Robust Primary-ambient Signal Decomposition Method using Principal Component Analysis with Phase Alignment

The primary and ambient signal decomposition of a stereo sound is a key step to the stereo upmix. The principal component analysis (PCA) is one of the most widely used methods of primary-ambient signal decomposition. However, previous PCA-based decomposition algorithms assume that stereo sound sources are only amplitude-panned without any consideration of phase difference. So it occurs some performance degradation in case of live recorded stereo sound. In this paper, we propose a new PCA-based stereo decomposition algorithm that can consider the phase difference between the channel signals. The proposed algorithm overcomes limitation of conventional signal model using PCA with phase alignment. The phase alignment is realized by using inter-channel phase difference (IPD) which is widely used in parametric stereo coding. Moreover, Enhanced Modified PCA(EMPCA) is combined to solve the problem of conventional PCA caused by Primary to Ambient energy Ratio(PAR) and panning angle dependency.

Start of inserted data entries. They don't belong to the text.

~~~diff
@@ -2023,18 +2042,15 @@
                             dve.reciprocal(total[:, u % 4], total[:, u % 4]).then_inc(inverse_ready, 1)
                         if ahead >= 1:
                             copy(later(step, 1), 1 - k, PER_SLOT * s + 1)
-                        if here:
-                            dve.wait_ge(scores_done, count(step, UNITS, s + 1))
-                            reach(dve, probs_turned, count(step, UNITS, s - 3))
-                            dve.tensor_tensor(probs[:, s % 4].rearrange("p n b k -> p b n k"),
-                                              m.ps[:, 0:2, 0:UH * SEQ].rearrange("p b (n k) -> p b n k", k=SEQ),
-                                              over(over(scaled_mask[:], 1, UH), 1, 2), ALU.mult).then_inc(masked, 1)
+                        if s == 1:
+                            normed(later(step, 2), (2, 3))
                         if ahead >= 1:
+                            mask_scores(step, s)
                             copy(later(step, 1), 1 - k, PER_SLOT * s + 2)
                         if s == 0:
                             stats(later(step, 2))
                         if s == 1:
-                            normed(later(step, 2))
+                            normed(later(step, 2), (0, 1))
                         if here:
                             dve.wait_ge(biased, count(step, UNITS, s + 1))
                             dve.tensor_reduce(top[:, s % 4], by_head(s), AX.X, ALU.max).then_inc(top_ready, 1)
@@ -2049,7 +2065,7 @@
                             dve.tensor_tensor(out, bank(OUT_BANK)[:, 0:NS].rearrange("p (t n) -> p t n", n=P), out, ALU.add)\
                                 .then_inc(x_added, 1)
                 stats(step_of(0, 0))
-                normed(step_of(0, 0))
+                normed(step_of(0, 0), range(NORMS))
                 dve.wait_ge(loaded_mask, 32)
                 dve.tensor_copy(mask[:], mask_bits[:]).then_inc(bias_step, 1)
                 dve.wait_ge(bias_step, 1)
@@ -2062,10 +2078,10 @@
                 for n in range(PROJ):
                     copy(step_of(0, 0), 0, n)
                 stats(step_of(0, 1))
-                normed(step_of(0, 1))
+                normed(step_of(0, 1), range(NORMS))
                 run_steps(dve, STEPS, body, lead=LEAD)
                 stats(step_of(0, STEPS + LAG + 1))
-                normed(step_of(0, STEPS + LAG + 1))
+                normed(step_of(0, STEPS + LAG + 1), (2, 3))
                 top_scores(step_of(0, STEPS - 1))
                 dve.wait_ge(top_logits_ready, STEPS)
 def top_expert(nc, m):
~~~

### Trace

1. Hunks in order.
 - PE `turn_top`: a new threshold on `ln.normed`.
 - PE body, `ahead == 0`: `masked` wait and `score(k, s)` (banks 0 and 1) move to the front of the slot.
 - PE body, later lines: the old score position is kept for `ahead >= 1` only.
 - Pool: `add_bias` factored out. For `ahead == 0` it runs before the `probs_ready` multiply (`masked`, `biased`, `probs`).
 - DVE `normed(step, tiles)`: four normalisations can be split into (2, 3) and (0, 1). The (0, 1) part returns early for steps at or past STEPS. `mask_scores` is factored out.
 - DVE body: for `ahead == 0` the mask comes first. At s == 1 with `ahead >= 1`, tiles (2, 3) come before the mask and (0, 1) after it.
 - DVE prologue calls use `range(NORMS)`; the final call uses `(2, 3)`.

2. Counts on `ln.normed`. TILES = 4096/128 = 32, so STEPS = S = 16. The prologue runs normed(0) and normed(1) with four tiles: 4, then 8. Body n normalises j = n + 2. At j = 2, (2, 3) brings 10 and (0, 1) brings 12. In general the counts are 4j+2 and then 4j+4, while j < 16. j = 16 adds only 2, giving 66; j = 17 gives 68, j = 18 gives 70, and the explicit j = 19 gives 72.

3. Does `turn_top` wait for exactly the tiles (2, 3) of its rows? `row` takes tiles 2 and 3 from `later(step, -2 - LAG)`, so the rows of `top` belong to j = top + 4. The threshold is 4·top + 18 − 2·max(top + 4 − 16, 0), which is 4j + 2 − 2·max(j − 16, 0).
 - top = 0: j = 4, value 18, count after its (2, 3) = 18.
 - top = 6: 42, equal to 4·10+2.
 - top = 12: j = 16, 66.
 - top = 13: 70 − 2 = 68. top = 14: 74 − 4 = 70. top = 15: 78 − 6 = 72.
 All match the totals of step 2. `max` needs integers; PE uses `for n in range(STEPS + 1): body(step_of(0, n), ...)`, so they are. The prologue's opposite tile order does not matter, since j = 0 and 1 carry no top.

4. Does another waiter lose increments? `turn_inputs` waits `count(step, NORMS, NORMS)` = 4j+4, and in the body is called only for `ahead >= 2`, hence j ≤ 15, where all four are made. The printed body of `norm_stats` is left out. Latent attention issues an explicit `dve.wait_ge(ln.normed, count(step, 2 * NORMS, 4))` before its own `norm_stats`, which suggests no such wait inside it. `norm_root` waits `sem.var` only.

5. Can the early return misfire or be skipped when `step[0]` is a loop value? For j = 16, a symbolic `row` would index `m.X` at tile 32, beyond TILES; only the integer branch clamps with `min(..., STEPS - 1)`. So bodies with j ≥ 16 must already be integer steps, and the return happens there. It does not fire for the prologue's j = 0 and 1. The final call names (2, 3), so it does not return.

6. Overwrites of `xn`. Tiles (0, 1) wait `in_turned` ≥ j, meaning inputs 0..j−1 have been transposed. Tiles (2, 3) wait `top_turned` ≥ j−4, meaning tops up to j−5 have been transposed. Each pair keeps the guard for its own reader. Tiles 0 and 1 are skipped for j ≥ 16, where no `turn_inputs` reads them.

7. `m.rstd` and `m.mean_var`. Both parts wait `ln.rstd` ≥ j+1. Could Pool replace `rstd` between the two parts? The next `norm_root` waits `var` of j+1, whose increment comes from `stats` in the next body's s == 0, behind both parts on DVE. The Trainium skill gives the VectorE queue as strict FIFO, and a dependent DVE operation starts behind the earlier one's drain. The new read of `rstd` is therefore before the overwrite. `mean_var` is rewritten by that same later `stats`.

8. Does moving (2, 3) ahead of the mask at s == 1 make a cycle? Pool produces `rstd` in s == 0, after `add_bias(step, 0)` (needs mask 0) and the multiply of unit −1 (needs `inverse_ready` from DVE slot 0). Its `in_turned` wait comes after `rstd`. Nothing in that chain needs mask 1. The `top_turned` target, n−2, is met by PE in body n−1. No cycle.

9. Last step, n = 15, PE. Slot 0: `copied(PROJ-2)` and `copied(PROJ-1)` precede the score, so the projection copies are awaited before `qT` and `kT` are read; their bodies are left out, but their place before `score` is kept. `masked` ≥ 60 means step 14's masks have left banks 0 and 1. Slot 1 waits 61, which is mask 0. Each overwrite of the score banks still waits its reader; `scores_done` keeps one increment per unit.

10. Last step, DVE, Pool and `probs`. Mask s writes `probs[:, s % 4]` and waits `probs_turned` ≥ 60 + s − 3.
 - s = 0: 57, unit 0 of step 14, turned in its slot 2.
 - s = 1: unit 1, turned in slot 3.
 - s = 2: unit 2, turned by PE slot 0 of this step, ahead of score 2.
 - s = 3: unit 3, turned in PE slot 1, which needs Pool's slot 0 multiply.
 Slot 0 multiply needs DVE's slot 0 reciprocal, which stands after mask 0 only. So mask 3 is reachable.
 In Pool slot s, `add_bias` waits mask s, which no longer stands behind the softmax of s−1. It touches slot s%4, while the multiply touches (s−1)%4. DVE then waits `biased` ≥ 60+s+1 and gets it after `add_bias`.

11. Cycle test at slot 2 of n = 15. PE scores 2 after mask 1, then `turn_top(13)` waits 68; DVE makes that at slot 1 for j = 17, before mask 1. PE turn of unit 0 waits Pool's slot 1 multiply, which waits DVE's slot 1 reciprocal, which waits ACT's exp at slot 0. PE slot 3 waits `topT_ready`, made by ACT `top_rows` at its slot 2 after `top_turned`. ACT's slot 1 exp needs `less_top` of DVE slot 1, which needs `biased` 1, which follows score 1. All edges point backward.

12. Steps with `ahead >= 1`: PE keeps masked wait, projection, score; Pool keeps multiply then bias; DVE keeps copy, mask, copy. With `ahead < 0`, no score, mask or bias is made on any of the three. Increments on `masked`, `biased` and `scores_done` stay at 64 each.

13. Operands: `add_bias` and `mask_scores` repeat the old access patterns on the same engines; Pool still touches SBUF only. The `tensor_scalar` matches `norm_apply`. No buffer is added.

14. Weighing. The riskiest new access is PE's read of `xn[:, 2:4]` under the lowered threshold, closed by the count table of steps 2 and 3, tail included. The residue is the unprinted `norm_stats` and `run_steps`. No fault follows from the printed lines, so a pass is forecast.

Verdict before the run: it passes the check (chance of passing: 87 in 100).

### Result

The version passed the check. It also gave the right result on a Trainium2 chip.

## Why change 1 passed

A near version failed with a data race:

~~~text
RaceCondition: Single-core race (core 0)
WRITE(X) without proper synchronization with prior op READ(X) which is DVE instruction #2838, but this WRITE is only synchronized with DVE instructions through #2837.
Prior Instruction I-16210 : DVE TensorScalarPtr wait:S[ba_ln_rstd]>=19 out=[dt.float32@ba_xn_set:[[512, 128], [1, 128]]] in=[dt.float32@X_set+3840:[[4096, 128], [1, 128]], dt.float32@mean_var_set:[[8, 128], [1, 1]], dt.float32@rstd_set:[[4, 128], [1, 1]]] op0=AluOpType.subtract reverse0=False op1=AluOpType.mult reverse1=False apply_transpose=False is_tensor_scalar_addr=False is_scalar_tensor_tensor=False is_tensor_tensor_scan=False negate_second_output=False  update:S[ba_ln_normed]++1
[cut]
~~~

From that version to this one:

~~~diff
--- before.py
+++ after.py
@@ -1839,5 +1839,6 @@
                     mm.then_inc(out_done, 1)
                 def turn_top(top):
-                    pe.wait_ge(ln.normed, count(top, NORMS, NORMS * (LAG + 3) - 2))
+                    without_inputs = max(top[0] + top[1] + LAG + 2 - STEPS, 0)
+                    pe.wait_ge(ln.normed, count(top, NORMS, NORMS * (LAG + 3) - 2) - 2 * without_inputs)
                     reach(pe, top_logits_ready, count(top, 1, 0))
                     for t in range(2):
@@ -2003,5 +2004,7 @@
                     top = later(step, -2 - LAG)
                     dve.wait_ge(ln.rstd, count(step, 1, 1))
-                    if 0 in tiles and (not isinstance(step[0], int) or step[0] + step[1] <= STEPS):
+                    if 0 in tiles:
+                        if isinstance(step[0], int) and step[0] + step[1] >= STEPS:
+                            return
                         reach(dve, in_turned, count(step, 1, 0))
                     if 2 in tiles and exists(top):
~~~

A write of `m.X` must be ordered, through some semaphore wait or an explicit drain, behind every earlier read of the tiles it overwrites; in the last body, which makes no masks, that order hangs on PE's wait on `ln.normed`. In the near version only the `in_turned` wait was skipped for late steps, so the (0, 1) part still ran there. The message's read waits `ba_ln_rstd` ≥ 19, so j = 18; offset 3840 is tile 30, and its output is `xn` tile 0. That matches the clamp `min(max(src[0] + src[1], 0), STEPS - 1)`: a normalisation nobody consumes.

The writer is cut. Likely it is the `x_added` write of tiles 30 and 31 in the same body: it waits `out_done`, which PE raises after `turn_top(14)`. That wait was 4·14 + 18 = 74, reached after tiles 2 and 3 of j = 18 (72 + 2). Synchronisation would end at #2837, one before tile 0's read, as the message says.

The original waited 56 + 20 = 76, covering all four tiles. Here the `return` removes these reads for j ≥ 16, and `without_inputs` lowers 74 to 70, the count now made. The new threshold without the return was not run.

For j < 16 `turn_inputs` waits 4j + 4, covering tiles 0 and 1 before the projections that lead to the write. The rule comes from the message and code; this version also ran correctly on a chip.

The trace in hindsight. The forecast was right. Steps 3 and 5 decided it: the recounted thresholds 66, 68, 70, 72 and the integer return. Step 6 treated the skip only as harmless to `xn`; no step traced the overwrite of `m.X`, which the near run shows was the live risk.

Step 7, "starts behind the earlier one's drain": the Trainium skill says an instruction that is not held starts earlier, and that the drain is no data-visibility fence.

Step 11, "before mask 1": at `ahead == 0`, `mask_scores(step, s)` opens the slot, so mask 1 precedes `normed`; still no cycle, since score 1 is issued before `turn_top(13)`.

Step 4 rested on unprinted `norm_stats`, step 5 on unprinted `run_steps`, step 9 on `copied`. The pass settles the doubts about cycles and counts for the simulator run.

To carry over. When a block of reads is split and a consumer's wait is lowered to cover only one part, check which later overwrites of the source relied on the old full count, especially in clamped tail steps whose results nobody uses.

The simulation results are presented to show the improvements of the proposed algorithm.

Real-time binaural noise reduction in diffuse noise field

In this paper, we present a real-time noise reduction algorithm for binaural sound devices operating in diffuse noise fields. The diffuse noise PSD is estimated in a form of the minimum eigenvalue of the (2×2) input covariance matrix. To solve the under-estimation problem at low-frequencies, a compensation scheme is used. Also, to alleviate spectral bias due to smoothing, the estimated noise PSD is scaled by a smoothing factor. The proposed algorithm was implemented in real-time using a 16-bit programmable DSP core. Real-time implementation indicates that the algorithm requires less than 4MHz clock, so that it is suitable for wearable sound devices such as binaural hearing aids and headphones with noise reduction features.